* **Exercise**
The only thing to send back is the number of lines below that hold the string "checked".

* **The data**
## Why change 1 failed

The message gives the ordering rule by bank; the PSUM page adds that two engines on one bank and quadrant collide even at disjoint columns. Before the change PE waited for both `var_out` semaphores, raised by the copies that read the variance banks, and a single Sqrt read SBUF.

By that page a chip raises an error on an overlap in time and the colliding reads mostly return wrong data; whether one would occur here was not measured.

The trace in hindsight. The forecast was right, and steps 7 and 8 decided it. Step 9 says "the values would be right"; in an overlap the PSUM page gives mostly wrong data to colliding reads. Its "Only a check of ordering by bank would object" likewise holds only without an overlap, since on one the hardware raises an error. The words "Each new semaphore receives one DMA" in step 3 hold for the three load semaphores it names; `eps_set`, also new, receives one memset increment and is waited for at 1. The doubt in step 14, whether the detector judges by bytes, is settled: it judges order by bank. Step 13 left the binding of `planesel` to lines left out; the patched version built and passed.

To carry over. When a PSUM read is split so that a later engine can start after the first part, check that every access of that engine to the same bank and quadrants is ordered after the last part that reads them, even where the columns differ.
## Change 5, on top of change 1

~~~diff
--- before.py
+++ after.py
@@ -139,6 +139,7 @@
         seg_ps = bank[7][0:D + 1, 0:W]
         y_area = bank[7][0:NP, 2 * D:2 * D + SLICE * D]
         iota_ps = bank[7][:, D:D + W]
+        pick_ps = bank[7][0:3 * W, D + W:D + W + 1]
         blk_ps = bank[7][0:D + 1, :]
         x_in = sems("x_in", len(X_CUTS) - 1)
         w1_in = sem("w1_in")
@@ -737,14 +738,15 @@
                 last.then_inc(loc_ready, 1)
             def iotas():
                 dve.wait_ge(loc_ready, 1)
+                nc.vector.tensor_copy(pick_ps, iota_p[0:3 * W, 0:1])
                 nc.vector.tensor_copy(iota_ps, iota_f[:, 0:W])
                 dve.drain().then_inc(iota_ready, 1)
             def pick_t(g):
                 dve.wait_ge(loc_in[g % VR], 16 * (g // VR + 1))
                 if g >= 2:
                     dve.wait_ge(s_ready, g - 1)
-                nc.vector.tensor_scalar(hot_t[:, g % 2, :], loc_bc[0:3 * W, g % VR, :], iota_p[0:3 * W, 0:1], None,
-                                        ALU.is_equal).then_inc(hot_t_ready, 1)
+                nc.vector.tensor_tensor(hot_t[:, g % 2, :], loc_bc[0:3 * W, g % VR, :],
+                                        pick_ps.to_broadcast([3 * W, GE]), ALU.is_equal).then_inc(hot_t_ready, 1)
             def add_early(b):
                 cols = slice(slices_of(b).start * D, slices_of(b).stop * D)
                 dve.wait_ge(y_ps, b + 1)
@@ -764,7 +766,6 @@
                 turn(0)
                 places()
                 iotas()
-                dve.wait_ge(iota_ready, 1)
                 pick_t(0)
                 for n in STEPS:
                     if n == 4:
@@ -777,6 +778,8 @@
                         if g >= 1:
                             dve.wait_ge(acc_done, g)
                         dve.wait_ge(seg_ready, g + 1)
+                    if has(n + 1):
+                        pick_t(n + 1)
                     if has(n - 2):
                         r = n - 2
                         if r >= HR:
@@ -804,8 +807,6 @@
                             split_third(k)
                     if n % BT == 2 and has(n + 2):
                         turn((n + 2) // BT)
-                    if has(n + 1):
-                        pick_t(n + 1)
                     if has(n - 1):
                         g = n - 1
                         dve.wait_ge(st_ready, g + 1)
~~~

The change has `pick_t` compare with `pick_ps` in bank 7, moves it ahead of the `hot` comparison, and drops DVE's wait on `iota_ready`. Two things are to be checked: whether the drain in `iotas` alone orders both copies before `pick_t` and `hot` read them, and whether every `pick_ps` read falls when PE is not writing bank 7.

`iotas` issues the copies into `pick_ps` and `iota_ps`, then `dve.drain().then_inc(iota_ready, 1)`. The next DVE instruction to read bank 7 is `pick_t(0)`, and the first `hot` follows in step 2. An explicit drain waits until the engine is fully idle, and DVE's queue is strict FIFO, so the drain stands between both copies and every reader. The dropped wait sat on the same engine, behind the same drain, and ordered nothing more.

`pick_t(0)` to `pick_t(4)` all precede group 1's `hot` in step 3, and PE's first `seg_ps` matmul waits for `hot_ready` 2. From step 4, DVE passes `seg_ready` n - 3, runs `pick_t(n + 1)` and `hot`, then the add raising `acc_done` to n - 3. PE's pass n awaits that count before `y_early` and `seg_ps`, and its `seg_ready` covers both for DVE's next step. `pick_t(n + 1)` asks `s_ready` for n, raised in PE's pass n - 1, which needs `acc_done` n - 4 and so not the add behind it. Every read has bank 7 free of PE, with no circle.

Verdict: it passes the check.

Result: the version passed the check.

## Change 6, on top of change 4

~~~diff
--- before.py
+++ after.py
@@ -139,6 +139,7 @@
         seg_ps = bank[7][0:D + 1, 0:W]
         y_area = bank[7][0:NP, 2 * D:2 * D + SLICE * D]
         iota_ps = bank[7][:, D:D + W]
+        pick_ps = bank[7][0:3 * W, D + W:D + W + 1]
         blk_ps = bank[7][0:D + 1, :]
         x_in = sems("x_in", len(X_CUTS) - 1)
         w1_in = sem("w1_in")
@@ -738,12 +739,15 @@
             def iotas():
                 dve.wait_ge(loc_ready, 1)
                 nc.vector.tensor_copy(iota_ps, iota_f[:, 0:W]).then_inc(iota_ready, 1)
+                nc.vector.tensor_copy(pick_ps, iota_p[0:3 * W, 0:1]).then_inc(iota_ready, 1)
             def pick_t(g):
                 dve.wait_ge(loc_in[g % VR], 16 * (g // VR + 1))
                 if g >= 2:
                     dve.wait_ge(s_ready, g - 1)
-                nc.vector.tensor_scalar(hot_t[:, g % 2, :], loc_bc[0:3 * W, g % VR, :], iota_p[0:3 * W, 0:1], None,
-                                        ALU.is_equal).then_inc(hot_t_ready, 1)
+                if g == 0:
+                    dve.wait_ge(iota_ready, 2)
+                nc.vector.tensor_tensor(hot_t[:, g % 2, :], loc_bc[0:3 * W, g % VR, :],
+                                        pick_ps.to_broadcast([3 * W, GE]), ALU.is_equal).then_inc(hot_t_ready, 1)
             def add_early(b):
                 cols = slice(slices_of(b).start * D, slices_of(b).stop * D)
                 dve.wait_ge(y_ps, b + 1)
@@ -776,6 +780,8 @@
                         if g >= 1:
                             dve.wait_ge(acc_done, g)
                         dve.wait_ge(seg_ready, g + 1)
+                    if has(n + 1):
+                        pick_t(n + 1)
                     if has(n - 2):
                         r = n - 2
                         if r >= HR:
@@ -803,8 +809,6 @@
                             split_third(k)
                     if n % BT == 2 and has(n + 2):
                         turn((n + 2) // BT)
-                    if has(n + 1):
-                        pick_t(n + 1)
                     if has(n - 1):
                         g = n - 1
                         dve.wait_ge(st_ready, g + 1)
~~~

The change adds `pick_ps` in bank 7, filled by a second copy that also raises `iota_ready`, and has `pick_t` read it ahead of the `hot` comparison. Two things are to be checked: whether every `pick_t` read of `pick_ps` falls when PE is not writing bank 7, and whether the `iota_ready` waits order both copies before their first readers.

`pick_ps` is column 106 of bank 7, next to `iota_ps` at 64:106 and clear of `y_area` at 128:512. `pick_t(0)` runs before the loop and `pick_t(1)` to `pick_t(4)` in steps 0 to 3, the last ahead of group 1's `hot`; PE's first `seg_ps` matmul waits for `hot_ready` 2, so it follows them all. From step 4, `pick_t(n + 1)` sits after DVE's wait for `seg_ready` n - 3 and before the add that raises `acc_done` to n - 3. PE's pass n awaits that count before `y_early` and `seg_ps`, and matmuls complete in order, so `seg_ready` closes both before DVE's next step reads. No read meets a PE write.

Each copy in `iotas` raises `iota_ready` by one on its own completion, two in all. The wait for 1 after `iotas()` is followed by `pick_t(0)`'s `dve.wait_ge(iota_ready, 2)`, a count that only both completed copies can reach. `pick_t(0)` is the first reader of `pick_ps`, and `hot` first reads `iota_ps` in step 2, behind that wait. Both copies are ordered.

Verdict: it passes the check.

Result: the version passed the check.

* **Result of the task**
2